B. Sebagian kapal di Pelabuhan Tanjung Priok bermesin diesel.
C. Sebagian kapal di Pelabuhan Tanjung Priok tidak bermesin diesel.
D. Semua kapal yang tidak menggunakan solar ada di Pelabuhan Tanjung Priok.
E. Kapal yang menggunakan solar pasti berada di Pelabuhan Tanjung Priok.
Pembahasan:
Jika semua mesin diesel pakai solar, dan ada sebagian kapal yang tidak pakai solar, maka sebagian kapal tersebut dipastikan bukan bermesin diesel.
- Jawaban: C
Bagian 4: Tes Kemampuan Spasial (Figural)
Ini adalah bagian krusial di TPA Pelayaran. Anda akan diminta untuk memutar objek dalam pikiran atau mencari pola gambar.
Soal 6: Jaring-jaring Kubus
Jika sebuah gambar jaring-jaring kubus dirangkai, manakah posisi sisi yang tidak mungkin saling berhadapan? (Visualisasikan 6 sisi kubus standar).
Tips: Dalam jaring-jaring kubus berbentuk ‘T’, sisi yang dipisahkan oleh satu kotak adalah sisi yang berhadapan.
Pembahasan:
Kesalahan umum dalam tes spasial adalah terburu-buru. Gunakan teknik eliminasi. Sisi yang bertemu di satu titik sudut tidak mungkin berhadapan.
Strategi Belajar Menjelang Tes Pelayaran
Agar persiapan Anda lebih efektif, terapkan metode belajar berikut:
- Kuasai Satuan Maritim: Pelajari konversi dasar seperti knot ke km/jam, atau mil laut ke meter. Ini sering muncul sebagai jebakan dalam soal numerik.
- Latihan Kecepatan (Speed Test): TPA bukan hanya soal benar, tapi soal seberapa banyak Anda benar dalam waktu terbatas. Gunakan stopwatch saat berlatih.
- Analisis Pola Gambar: Sering-seringlah melihat soal psikotes gambar (rotasi, pencerminan, dan deret gambar). Kemampuan ini sangat berguna untuk tes kesehatan mata dan koordinasi nantinya.

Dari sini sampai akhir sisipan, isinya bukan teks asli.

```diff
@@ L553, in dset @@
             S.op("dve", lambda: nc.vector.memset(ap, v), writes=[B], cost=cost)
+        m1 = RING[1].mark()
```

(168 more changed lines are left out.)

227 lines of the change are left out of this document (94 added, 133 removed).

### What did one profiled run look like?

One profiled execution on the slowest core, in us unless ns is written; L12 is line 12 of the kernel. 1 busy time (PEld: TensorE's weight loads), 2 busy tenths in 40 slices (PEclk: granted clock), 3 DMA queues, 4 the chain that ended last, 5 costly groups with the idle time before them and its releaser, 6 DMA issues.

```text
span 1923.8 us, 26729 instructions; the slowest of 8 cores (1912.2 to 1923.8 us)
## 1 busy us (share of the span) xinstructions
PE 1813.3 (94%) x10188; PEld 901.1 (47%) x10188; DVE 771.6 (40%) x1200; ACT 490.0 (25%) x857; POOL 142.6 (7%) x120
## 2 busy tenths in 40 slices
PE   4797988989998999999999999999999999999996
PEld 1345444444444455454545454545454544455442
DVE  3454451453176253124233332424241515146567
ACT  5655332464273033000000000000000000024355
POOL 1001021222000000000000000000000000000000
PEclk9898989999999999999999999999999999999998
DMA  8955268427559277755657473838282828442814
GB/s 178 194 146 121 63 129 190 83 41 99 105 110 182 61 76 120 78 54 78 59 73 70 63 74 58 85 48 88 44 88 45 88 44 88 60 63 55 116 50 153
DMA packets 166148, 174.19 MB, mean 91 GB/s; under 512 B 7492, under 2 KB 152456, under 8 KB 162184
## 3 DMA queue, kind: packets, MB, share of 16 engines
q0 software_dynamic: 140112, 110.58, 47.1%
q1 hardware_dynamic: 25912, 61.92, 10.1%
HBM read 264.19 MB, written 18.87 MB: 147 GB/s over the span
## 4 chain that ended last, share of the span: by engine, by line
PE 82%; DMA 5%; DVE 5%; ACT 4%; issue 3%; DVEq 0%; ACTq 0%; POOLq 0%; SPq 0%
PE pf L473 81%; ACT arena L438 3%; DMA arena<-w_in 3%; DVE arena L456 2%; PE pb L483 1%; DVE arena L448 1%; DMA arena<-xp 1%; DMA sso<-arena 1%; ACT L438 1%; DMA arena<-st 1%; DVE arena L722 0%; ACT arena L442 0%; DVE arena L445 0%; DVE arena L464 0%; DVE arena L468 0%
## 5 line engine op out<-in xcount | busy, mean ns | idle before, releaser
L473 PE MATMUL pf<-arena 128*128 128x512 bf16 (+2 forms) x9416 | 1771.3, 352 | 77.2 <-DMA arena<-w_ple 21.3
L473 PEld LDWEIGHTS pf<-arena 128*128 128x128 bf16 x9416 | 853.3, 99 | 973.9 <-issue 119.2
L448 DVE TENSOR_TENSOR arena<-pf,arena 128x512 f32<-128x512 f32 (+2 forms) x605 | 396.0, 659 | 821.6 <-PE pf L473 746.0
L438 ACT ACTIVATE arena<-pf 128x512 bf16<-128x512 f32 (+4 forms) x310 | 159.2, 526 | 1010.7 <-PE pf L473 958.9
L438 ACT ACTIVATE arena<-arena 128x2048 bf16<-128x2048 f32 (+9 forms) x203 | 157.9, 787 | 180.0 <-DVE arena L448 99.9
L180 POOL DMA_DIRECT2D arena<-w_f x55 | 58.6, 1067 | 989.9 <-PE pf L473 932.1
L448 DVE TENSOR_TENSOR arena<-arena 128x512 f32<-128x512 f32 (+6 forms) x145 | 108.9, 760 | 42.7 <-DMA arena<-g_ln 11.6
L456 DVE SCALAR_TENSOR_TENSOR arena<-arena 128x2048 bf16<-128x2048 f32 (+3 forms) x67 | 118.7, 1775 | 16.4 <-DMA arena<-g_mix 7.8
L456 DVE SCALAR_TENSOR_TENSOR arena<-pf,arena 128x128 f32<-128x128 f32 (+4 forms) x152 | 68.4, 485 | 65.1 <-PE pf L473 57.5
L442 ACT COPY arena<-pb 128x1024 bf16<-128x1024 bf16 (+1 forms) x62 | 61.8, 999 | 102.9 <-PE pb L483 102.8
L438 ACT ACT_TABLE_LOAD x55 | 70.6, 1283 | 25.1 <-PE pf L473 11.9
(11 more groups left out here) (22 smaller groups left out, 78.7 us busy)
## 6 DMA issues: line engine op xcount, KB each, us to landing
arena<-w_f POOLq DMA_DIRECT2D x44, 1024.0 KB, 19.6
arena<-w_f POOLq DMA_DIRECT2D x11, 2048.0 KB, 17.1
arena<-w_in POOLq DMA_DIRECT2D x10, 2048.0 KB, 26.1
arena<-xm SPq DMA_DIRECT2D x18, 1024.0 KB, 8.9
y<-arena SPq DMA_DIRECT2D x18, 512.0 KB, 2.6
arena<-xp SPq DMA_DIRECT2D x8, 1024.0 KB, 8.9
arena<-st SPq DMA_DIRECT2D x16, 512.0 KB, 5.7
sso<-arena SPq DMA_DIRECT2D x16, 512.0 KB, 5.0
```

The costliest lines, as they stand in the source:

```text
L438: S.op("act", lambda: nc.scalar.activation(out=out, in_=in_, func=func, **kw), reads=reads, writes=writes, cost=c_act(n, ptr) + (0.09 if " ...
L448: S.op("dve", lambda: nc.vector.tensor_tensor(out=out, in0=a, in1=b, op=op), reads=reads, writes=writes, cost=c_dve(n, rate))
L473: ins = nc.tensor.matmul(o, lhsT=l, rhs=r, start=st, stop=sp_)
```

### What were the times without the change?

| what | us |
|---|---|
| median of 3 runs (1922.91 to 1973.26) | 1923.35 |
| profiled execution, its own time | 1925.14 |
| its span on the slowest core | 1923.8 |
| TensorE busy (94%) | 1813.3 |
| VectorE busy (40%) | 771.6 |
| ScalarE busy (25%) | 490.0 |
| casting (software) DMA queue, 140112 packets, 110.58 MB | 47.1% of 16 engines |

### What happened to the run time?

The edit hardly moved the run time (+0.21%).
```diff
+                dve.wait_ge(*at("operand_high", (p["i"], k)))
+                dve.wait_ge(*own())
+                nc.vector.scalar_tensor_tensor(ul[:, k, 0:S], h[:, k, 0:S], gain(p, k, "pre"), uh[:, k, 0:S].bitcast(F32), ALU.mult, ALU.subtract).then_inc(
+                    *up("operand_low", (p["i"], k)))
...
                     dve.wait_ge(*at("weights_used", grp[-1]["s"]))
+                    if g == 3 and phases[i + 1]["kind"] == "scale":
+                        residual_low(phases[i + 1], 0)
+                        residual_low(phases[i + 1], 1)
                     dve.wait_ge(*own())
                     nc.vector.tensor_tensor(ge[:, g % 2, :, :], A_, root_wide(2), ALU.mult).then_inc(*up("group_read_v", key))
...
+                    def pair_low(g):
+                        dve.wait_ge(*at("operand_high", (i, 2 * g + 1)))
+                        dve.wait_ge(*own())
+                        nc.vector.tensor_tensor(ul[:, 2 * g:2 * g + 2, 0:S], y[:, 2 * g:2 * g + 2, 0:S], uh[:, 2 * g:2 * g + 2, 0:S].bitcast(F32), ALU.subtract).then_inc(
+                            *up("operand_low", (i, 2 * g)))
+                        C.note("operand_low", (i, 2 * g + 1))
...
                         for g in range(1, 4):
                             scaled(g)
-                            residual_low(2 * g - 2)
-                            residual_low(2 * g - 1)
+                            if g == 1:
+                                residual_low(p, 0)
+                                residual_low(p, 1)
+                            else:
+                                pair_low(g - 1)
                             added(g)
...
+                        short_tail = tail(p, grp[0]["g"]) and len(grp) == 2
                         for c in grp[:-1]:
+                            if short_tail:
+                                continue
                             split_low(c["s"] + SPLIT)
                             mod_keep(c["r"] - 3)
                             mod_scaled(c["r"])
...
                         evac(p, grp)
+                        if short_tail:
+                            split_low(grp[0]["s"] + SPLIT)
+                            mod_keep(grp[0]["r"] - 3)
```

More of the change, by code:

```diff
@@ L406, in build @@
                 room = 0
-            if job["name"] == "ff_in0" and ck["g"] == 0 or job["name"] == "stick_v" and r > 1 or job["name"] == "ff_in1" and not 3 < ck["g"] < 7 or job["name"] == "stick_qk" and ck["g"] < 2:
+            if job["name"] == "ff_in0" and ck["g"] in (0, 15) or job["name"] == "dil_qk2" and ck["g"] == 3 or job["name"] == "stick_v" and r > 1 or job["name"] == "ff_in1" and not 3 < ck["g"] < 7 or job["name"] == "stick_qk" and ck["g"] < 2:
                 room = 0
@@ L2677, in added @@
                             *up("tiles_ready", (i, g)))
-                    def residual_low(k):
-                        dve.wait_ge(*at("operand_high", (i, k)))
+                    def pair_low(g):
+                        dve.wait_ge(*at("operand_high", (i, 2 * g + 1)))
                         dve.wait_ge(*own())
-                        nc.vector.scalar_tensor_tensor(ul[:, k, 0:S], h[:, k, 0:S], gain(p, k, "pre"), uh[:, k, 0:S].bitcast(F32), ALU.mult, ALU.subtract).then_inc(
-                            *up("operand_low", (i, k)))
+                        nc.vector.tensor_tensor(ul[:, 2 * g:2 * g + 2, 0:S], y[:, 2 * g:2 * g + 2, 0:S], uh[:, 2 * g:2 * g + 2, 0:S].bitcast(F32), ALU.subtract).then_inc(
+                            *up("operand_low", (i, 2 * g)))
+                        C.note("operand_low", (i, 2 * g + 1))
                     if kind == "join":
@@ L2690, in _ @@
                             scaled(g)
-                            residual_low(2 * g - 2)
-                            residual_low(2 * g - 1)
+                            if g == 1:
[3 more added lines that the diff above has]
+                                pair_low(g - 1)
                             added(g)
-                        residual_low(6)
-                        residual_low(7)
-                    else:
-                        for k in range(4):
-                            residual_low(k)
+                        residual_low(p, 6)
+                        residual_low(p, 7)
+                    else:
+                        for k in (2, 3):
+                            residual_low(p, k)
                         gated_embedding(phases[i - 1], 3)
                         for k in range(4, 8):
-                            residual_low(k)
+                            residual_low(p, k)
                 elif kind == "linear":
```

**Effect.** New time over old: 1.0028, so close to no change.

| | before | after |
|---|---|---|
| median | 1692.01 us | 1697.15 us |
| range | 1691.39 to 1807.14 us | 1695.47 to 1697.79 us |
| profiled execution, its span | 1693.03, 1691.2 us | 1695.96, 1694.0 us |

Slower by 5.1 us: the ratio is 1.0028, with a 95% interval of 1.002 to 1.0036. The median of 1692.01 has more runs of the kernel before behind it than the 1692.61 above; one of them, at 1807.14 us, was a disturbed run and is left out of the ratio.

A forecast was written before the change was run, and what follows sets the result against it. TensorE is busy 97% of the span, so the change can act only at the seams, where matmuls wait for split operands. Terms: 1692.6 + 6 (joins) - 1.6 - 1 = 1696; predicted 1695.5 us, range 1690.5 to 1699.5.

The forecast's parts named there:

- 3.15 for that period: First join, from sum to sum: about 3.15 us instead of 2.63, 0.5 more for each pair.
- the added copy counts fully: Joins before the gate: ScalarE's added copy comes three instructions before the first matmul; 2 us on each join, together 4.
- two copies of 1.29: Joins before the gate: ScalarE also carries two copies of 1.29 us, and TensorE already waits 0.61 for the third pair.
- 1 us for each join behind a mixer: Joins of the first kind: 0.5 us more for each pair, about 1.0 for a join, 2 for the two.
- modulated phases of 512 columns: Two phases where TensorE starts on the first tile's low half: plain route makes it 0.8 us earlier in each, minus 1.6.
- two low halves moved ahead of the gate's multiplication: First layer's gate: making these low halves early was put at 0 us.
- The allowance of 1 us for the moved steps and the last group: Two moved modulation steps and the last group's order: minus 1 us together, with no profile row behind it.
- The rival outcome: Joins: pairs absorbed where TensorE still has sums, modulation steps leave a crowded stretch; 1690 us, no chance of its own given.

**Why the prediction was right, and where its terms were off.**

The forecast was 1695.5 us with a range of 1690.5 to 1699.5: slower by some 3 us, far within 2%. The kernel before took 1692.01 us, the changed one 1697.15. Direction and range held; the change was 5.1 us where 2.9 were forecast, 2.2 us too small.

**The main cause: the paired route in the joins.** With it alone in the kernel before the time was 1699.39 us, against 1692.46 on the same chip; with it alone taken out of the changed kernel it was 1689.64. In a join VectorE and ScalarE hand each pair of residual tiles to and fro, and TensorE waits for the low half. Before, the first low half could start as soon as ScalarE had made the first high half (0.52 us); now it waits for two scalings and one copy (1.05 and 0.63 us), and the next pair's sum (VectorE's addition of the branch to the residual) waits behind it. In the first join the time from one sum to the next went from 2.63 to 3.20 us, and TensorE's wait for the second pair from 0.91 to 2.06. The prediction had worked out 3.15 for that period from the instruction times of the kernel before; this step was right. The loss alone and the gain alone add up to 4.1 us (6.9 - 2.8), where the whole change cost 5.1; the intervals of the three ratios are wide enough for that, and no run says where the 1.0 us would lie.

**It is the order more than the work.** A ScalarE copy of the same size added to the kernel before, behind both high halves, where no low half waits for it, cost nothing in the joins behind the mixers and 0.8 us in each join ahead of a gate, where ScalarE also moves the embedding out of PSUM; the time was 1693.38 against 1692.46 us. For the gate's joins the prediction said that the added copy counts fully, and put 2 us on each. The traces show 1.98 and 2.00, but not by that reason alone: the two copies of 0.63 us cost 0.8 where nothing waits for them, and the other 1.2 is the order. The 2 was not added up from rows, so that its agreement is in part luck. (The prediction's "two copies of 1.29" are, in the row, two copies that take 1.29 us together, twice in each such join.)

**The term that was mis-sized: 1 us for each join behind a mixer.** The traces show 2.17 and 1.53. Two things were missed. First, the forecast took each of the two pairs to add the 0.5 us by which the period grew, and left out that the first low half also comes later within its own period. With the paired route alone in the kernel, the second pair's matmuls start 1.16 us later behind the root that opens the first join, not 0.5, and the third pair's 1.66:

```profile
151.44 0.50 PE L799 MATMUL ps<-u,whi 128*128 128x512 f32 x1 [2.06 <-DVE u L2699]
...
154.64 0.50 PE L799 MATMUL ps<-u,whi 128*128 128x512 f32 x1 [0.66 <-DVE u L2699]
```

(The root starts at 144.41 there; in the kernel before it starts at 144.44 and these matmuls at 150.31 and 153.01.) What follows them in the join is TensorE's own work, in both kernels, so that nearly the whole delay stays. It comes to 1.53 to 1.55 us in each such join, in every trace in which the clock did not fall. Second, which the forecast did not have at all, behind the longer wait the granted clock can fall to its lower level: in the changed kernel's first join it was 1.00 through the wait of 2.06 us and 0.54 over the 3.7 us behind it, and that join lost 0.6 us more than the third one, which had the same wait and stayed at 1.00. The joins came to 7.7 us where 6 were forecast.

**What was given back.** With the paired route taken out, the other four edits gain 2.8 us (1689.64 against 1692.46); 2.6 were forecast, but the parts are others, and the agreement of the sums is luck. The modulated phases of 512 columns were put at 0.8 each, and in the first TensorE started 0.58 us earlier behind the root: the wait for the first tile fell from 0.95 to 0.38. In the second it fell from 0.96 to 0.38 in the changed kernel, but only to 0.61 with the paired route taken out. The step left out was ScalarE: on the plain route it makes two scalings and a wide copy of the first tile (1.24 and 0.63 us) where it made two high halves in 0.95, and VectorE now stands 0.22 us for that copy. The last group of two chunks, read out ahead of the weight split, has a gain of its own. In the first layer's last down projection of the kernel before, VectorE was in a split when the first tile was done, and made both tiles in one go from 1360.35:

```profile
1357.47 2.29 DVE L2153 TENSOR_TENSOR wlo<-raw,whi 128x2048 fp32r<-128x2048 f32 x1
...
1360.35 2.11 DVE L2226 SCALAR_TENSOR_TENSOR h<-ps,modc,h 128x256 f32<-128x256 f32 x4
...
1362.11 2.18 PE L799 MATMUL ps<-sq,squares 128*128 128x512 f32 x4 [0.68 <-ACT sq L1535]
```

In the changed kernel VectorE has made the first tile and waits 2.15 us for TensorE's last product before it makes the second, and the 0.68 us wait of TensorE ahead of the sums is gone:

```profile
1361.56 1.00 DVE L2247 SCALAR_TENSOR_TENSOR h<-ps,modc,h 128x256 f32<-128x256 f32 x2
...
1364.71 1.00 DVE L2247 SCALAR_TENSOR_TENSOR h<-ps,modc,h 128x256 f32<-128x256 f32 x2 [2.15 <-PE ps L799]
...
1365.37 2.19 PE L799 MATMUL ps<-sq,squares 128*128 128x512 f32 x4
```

- Jaga Kondisi Fisik: Ingat, sekolah pelayaran sangat mengutamakan fisik. Jangan sampai belajar terlalu larut hingga mengabaikan olahraga dan kesehatan, karena TPA biasanya berdekatan dengan tes kesamaptaan.
Pentingnya Memahami “Logika Kapal”
Dalam TPA Pelayaran, seringkali muncul soal yang bersifat aplikatif. Misalnya, arah mata angin. Anda harus hafal luar kepala posisi Utara, Timur Laut, Timur, hingga Barat Laut. Kesalahan menentukan arah dalam soal navigasi dasar bisa berakibat fatal pada skor TPA Anda.
Baca Juga : Lulusan S1 Manajemen Universitas Teknokrat Indonesia lulus dengan Karya Ilmiah Nasional Sinta 2
Penutup: Persiapan Mental adalah Segalanya
Latihan soal yang konsisten akan membangun rasa percaya diri. TPA Pelayaran 2025 diprediksi akan memiliki tingkat kesulitan yang bersaing karena tingginya peminat. Dengan memahami pembahasan di atas, Anda selangkah lebih maju dibandingkan peserta lain yang hanya belajar tanpa mengetahui pola.
Teruslah berlatih, jaga integritas saat ujian, dan persiapkan diri untuk menjadi perwira transportasi laut yang tangguh.